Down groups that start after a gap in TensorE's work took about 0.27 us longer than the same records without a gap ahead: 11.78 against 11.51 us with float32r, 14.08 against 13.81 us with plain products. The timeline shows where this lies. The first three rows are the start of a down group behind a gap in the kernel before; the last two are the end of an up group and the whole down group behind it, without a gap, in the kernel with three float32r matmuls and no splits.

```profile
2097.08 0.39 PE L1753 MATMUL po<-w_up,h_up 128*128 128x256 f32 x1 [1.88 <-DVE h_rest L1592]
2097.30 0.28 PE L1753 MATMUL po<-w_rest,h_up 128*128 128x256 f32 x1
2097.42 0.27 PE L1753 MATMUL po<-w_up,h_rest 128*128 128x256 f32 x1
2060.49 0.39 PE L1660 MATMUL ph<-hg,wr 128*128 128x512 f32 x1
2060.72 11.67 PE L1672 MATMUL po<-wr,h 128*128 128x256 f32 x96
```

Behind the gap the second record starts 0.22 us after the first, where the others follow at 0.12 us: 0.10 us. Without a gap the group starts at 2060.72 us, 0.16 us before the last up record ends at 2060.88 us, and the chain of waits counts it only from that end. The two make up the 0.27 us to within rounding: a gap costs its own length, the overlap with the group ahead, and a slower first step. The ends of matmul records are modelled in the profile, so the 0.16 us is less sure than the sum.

WORK TO BE COMPLETED: Which of the lines above contain "that"? Return them all.

PROBLEM SOLUTION:
Down groups that start after a gap in TensorE's work took about 0.27 us longer than the same records without a gap ahead: 11.78 against 11.51 us with float32r, 14.08 against 13.81 us with plain products. The timeline shows where this lies. The first three rows are the start of a down group behind a gap in the kernel before; the last two are the end of an up group and the whole down group behind it, without a gap, in the kernel with three float32r matmuls and no splits.
Behind the gap the second record starts 0.22 us after the first, where the others follow at 0.12 us: 0.10 us. Without a gap the group starts at 2060.72 us, 0.16 us before the last up record ends at 2060.88 us, and the chain of waits counts it only from that end. The two make up the 0.27 us to within rounding: a gap costs its own length, the overlap with the group ahead, and a slower first step. The ends of matmul records are modelled in the profile, so the 0.16 us is less sure than the sum.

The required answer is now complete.